Okta and 1Password Face Criticism Following Breach Disclosure
Earlier This Week, Reports Explained a Hack of Okta ID Management
Overt Operator
October 26, 2023
1Password, a password management platform utilized by over a hundred thousand businesses, became the latest victim of a security breach earlier this month, Dark Reading reported. The intrusion occurred after hackers managed to breach its Okta ID management tenant, an instance used for managing employee-facing applications. On October 25, the hack on Okta was followed up by Fast Company, which reported that the incident has caused the Okta company to lose "$2 million" in capital, and caused its stock to drop by "11 percent."
In the hours since the reports first broke, TechTarget writes that Okta is taking "heat" for "risk and repeat" behaviors, and the company is facing criticism because the hack was the result of stolen credentials.
The company's Chief Technology Officer, Pedro Canahuati, confirmed the incident in a security notification. "We detected suspicious activity on our Okta instance related to their Support System incident," Canahuati stated. He added that after a comprehensive investigation, it was determined that no user data from 1Password was compromised.
The suspicious activity was detected on September 29, and immediate steps were taken to terminate it.
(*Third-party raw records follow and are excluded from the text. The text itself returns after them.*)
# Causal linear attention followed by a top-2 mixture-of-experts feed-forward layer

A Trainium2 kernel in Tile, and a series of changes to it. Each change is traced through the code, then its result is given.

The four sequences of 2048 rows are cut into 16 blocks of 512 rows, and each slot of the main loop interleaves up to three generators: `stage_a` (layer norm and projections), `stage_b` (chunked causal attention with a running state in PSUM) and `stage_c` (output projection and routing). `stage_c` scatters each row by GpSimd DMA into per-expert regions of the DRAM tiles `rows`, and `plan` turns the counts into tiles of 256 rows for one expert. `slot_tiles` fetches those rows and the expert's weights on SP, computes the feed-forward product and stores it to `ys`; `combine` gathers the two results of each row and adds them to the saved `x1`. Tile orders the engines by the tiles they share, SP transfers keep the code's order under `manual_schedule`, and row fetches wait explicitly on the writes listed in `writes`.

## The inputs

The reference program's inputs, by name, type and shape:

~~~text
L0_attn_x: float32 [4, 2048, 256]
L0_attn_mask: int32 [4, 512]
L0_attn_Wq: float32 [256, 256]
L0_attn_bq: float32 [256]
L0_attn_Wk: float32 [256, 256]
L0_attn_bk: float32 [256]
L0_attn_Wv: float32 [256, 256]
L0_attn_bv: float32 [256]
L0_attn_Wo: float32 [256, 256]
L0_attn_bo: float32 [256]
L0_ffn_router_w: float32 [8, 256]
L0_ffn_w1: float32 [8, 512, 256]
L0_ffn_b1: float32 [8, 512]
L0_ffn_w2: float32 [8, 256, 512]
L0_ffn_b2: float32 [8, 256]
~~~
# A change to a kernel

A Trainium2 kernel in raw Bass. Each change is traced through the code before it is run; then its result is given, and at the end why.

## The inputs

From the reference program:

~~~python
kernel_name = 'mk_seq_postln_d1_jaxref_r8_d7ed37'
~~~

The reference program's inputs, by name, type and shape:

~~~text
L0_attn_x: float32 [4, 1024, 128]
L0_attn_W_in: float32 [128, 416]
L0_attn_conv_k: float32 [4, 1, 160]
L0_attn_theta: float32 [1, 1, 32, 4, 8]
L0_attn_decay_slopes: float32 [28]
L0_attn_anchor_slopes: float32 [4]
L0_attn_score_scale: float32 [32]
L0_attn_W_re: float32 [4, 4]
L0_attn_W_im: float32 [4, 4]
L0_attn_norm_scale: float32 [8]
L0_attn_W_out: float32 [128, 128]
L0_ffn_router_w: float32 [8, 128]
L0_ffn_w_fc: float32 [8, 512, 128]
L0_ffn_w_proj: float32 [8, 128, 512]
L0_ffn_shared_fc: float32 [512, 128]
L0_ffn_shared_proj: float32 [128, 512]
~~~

The ensuing analysis confirmed that neither user data nor other sensitive systems, whether employee-facing or user-facing, were compromised.
The security breach comes after Okta disclosed last Friday that its support case management system had been hacked. The cyber attackers used stolen credentials to gain access. As part of their routine customer support, Okta frequently requests customers to upload HTTP Archive (HAR) files, which are used to troubleshoot issues. However, these files contain sensitive information, including authentication cookies and session tokens, which can potentially be utilized to imitate a valid Okta customer.
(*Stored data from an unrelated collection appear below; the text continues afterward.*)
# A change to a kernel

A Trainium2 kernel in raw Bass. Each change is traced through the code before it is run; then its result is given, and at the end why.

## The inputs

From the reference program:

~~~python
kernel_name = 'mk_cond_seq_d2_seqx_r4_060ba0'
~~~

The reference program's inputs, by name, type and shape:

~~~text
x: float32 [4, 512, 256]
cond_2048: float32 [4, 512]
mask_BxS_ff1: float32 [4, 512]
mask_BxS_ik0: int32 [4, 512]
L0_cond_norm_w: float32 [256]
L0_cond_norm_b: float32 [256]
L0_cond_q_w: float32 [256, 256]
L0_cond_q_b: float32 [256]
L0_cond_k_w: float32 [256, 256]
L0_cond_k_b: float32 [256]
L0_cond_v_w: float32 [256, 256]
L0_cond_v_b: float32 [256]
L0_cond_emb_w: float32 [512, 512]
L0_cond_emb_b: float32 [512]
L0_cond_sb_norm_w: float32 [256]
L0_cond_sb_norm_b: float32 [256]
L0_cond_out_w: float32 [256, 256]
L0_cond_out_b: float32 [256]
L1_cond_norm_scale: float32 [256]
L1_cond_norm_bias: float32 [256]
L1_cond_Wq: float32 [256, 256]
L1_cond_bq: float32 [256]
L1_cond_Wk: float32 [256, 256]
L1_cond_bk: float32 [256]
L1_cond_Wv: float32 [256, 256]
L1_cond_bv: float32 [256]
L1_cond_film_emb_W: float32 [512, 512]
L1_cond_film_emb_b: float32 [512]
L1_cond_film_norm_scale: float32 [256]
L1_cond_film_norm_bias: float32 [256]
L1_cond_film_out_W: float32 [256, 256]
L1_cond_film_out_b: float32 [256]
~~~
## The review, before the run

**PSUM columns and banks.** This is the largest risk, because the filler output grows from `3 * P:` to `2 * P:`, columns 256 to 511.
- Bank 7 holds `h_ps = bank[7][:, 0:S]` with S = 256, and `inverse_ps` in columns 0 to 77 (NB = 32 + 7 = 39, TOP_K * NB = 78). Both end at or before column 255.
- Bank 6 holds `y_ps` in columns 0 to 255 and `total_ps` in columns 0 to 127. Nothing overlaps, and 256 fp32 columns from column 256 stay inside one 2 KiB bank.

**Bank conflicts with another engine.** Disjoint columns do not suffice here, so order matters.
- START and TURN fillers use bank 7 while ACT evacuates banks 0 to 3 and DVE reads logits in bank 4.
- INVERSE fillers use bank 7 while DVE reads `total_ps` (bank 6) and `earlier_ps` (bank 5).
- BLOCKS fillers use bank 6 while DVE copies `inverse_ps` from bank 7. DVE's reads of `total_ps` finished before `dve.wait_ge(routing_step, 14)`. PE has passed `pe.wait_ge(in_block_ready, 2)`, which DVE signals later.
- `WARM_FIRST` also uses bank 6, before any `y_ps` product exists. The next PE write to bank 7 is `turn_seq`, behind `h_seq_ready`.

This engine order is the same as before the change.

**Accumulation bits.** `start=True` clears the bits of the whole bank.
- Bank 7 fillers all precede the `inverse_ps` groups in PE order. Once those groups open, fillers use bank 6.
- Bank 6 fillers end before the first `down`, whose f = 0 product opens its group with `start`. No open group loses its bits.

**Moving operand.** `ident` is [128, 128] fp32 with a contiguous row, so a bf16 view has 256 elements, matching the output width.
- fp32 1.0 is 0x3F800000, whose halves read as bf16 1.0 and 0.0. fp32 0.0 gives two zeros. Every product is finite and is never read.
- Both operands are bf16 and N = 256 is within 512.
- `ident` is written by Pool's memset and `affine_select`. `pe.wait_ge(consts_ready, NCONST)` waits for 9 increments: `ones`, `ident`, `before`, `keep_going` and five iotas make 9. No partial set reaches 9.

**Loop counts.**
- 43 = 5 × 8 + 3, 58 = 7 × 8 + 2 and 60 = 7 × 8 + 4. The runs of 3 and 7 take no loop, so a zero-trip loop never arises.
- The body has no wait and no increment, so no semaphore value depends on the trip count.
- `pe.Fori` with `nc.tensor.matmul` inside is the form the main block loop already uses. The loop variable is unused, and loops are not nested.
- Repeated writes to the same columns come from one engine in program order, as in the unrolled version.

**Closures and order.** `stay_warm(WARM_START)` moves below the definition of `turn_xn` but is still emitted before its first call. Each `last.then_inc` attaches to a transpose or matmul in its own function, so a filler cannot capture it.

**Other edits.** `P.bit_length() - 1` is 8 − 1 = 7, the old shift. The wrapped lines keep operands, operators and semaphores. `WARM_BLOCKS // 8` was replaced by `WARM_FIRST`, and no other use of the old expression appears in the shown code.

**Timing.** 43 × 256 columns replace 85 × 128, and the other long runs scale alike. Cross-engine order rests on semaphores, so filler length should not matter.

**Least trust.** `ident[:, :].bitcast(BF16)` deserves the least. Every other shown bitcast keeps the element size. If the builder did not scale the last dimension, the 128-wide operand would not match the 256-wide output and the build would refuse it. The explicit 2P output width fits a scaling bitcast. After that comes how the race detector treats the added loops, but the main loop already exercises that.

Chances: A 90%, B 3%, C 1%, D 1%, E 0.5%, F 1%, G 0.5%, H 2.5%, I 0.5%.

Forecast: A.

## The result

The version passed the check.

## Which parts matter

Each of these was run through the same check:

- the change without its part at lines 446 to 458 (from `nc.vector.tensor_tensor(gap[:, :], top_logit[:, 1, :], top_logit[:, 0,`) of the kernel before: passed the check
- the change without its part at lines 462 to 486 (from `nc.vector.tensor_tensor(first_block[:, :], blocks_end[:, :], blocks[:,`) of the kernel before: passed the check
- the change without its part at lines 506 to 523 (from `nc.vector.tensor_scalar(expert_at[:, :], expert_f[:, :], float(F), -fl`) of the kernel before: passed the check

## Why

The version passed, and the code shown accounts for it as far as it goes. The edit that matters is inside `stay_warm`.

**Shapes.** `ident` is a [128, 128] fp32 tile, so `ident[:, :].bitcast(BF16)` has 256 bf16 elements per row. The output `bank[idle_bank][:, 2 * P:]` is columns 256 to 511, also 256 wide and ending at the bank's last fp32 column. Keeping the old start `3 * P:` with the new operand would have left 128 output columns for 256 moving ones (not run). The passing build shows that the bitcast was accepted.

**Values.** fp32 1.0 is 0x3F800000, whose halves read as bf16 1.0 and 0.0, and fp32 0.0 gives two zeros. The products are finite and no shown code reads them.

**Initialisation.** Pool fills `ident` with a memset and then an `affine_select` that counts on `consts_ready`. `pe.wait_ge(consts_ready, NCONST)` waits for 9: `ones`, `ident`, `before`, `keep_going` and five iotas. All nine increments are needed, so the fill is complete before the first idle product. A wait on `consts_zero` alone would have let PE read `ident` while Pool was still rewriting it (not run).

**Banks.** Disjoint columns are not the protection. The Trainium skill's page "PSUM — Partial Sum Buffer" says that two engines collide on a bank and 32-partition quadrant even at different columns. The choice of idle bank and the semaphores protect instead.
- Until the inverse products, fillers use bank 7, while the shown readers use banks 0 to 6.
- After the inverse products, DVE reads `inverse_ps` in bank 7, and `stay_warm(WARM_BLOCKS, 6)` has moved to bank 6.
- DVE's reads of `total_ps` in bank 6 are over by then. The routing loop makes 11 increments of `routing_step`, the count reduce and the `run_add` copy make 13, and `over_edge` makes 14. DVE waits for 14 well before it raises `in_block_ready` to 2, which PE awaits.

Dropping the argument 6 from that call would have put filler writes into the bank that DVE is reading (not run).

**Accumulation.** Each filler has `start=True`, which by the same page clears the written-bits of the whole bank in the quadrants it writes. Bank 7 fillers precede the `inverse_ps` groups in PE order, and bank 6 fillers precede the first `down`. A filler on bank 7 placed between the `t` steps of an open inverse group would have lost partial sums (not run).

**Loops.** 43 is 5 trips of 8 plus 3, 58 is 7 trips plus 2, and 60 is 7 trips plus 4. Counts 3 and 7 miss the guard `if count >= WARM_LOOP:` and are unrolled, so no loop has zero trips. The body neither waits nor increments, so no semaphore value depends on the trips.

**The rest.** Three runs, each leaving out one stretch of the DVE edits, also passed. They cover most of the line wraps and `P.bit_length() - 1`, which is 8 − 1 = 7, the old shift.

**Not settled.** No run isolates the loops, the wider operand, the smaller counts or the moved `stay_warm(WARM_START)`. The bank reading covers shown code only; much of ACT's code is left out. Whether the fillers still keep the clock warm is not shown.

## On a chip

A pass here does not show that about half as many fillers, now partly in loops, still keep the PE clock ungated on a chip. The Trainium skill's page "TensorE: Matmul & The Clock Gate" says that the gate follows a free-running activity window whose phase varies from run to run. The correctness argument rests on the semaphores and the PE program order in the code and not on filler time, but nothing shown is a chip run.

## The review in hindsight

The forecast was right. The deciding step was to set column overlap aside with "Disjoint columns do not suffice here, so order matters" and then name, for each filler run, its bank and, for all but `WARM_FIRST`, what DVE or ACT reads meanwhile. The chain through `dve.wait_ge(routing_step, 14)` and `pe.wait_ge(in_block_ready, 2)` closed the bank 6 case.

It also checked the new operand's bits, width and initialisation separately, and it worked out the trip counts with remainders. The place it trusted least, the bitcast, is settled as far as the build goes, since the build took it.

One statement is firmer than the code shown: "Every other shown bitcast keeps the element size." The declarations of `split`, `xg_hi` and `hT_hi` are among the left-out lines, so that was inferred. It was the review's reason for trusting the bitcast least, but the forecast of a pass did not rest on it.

Okta was first informed of the breach by BeyondTrust, which provided forensics data showing that their support organization had been compromised. It took Okta more than two weeks to affirm the breach.
Additionally, Cloudflare, another cybersecurity company, detected harmful activity on their systems on October 18, two days before Okta's breach disclosure. Similarly to BeyondTrust, the cyber attackers used an authentication token stolen from Okta's support system to gain administrative privileges in Cloudflare's Okta instance.
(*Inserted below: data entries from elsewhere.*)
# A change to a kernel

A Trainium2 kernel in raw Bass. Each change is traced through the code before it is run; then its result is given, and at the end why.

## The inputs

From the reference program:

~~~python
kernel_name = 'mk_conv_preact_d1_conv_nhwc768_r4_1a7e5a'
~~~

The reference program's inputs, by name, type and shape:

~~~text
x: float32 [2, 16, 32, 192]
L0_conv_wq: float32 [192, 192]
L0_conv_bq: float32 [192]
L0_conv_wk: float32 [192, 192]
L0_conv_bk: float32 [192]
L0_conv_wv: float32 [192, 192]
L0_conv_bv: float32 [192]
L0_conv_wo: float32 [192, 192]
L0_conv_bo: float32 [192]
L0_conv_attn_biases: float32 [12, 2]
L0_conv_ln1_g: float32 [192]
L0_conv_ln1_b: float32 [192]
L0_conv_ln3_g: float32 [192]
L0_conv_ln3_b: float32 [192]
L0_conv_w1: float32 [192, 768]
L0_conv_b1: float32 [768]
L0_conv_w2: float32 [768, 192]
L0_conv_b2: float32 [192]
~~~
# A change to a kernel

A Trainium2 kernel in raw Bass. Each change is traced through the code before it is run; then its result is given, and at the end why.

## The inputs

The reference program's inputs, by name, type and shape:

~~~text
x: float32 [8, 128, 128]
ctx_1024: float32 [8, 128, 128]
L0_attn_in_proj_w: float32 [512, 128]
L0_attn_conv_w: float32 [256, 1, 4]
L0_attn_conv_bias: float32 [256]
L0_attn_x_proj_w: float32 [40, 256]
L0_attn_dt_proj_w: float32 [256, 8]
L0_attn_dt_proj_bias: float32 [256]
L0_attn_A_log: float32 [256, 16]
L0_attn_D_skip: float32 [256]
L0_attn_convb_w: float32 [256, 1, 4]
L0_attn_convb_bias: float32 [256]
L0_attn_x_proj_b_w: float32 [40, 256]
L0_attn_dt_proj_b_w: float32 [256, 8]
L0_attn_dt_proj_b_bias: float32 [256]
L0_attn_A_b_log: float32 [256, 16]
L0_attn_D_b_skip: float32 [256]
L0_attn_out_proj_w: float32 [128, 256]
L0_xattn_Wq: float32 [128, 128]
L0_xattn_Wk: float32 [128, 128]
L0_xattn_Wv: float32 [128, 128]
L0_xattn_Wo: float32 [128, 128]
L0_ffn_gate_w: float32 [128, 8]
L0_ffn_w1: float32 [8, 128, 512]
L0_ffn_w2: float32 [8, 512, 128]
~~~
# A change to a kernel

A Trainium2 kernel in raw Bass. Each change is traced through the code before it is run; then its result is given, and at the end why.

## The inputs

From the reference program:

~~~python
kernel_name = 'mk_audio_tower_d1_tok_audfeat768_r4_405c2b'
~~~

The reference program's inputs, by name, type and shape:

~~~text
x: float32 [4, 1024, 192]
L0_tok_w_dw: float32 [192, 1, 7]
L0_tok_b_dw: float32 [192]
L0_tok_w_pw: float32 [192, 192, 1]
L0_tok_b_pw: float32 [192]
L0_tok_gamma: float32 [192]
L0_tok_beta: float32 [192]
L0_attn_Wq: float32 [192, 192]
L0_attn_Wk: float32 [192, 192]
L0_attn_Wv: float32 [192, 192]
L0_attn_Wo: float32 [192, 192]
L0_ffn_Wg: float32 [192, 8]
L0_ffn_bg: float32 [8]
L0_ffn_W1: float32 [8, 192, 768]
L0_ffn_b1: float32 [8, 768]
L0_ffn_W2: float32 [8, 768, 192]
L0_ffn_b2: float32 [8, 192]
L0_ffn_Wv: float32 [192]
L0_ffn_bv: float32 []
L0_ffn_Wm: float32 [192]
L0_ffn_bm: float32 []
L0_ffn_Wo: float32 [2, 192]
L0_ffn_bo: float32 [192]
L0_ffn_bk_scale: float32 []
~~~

1Password has linked its breach to the Okta incident. In a report released on Monday afternoon, 1Password stated that the cyber attackers infiltrated its Okta tenant using a stolen session cookie belonging to an IT employee. The company is currently corroborating with Okta's support team to further investigate the matter.
This incident highlights the increasing importance of robust cybersecurity measures for businesses, especially those in the digital space, as cyber threats become more sophisticated.